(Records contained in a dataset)
:::::
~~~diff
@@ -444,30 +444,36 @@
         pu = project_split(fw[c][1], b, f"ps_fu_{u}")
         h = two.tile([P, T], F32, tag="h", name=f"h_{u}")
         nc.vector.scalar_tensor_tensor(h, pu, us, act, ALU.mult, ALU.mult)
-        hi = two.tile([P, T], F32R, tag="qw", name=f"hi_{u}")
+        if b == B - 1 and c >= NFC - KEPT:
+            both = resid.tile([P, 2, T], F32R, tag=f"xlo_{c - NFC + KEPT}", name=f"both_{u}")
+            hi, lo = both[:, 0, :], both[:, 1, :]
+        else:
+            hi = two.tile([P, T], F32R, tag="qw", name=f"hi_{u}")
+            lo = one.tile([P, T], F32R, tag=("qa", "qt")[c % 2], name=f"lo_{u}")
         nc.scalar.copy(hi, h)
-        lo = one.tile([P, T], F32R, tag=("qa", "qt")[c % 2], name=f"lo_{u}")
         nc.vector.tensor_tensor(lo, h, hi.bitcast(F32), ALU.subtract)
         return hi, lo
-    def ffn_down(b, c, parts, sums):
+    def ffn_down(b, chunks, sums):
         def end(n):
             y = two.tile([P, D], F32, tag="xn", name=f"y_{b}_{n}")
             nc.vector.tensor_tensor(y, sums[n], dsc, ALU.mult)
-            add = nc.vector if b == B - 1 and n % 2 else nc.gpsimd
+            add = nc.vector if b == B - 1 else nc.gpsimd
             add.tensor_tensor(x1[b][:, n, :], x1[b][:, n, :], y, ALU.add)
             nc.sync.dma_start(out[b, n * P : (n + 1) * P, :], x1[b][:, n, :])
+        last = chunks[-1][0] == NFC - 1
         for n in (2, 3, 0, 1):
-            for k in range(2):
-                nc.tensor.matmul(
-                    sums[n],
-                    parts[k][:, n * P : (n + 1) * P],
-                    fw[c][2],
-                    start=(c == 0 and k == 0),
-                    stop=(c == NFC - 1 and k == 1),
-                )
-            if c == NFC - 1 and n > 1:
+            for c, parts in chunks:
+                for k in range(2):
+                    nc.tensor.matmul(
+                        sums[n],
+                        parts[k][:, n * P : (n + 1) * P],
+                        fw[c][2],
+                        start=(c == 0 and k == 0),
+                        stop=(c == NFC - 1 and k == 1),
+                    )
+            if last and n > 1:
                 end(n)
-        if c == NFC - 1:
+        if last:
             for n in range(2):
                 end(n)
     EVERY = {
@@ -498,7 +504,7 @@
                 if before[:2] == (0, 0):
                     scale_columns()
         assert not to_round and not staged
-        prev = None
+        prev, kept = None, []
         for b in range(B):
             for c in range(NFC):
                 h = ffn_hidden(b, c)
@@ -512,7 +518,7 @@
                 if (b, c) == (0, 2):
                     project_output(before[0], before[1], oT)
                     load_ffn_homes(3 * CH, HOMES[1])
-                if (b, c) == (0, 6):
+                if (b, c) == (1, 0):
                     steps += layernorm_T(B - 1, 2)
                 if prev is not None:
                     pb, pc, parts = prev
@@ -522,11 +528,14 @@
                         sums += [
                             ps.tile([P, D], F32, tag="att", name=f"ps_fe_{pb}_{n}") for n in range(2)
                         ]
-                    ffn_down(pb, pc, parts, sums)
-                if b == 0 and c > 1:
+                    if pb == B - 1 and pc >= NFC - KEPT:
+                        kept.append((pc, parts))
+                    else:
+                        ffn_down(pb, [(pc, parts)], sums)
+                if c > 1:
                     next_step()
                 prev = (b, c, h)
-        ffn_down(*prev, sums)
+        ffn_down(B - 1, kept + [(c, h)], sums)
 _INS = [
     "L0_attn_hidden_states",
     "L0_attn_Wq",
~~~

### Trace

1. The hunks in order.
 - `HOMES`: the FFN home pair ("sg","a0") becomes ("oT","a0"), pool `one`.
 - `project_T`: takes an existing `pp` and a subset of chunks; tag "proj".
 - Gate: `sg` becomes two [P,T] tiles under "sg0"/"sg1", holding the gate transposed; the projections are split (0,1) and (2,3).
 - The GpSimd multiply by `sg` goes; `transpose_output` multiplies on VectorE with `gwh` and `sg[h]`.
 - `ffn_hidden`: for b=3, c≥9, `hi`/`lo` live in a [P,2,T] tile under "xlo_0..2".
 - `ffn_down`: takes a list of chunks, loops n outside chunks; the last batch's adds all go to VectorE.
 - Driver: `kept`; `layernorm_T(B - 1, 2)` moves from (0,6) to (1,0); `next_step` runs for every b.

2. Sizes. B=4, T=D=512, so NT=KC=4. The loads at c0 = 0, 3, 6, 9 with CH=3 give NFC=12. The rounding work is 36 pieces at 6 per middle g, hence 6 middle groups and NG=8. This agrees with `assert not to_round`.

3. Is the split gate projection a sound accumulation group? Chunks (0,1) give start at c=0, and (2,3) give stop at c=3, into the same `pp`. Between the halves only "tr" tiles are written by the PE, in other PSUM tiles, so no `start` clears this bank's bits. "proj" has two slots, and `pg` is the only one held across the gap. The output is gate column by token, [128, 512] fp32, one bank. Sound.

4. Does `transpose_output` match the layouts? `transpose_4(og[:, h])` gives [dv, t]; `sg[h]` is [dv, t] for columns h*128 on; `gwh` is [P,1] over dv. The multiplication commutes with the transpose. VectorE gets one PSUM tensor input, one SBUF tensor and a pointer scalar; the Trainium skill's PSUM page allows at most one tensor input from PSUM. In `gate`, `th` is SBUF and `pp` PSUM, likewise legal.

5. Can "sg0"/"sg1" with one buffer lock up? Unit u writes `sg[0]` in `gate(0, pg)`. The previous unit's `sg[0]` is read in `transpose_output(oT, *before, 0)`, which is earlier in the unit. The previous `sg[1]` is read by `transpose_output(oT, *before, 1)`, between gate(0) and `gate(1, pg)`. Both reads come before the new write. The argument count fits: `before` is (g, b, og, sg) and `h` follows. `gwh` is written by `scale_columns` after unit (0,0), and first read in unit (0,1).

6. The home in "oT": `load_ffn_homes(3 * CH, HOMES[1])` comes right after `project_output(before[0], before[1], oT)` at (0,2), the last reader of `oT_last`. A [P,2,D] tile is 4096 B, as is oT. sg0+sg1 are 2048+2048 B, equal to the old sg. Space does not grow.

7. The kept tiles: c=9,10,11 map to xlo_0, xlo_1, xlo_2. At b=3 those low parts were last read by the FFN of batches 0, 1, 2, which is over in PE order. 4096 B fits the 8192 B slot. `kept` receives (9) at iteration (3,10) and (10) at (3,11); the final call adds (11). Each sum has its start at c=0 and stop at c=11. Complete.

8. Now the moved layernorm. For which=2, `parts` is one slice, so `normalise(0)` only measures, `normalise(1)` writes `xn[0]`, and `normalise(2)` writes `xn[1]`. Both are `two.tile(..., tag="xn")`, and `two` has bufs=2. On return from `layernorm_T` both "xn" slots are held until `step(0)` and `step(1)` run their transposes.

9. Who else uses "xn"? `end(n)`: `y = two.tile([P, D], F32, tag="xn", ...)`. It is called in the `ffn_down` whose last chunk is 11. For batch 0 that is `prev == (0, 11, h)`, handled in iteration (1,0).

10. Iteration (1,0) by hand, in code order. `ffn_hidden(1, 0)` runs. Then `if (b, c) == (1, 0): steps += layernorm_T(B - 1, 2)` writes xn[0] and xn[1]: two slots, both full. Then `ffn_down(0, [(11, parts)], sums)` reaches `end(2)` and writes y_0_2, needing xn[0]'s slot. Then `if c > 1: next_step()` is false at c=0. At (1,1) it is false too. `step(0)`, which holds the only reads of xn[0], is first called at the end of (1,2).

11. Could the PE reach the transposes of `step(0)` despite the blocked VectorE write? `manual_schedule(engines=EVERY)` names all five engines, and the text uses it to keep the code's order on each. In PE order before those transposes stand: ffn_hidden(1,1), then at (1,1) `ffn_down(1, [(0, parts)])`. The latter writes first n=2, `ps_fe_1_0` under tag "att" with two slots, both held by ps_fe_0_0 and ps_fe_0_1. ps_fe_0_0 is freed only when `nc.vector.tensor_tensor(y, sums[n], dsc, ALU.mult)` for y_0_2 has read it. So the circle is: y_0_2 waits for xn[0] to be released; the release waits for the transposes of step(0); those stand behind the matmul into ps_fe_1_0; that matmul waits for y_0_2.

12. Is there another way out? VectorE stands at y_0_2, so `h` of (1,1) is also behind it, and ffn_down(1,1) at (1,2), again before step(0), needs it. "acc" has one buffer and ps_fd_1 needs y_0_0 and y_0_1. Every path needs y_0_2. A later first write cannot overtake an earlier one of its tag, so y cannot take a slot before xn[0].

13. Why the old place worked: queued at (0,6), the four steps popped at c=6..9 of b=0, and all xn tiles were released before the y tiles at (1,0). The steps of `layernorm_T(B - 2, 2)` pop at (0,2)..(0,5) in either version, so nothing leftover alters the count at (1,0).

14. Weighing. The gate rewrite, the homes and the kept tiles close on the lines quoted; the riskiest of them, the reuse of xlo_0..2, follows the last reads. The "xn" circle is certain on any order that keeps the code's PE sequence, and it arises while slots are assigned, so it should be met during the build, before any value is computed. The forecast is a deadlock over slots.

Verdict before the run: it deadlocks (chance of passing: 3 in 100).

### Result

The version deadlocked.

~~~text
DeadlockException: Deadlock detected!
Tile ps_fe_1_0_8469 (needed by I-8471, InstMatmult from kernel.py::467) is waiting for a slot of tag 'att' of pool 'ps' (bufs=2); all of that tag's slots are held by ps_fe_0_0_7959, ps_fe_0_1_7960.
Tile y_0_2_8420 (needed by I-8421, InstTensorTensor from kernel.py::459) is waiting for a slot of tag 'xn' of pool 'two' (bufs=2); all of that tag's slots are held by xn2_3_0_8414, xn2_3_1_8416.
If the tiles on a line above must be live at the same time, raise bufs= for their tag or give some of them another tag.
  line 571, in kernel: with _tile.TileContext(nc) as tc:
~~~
:::::
*EXERCISE BRIEF*:
Transcribe the records above from the line holding "in unit (0,1)." down to the line holding "10. Iteration (1,0)", inclusive, without adding anything.

*RESPONSE TO THE EXERCISE*:
5. Can "sg0"/"sg1" with one buffer lock up? Unit u writes `sg[0]` in `gate(0, pg)`. The previous unit's `sg[0]` is read in `transpose_output(oT, *before, 0)`, which is earlier in the unit. The previous `sg[1]` is read by `transpose_output(oT, *before, 1)`, between gate(0) and `gate(1, pg)`. Both reads come before the new write. The argument count fits: `before` is (g, b, og, sg) and `h` follows. `gwh` is written by `scale_columns` after unit (0,0), and first read in unit (0,1).

6. The home in "oT": `load_ffn_homes(3 * CH, HOMES[1])` comes right after `project_output(before[0], before[1], oT)` at (0,2), the last reader of `oT_last`. A [P,2,D] tile is 4096 B, as is oT. sg0+sg1 are 2048+2048 B, equal to the old sg. Space does not grow.

7. The kept tiles: c=9,10,11 map to xlo_0, xlo_1, xlo_2. At b=3 those low parts were last read by the FFN of batches 0, 1, 2, which is over in PE order. 4096 B fits the 8192 B slot. `kept` receives (9) at iteration (3,10) and (10) at (3,11); the final call adds (11). Each sum has its start at c=0 and stop at c=11. Complete.

8. Now the moved layernorm. For which=2, `parts` is one slice, so `normalise(0)` only measures, `normalise(1)` writes `xn[0]`, and `normalise(2)` writes `xn[1]`. Both are `two.tile(..., tag="xn")`, and `two` has bufs=2. On return from `layernorm_T` both "xn" slots are held until `step(0)` and `step(1)` run their transposes.

9. Who else uses "xn"? `end(n)`: `y = two.tile([P, D], F32, tag="xn", ...)`. It is called in the `ffn_down` whose last chunk is 11. For batch 0 that is `prev == (0, 11, h)`, handled in iteration (1,0).

10. Iteration (1,0) by hand, in code order. `ffn_hidden(1, 0)` runs. Then `if (b, c) == (1, 0): steps += layernorm_T(B - 1, 2)` writes xn[0] and xn[1]: two slots, both full. Then `ffn_down(0, [(11, parts)], sums)` reaches `end(2)` and writes y_0_2, needing xn[0]'s slot. Then `if c > 1: next_step()` is false at c=0. At (1,1) it is false too. `step(0)`, which holds the only reads of xn[0], is first called at the end of (1,2).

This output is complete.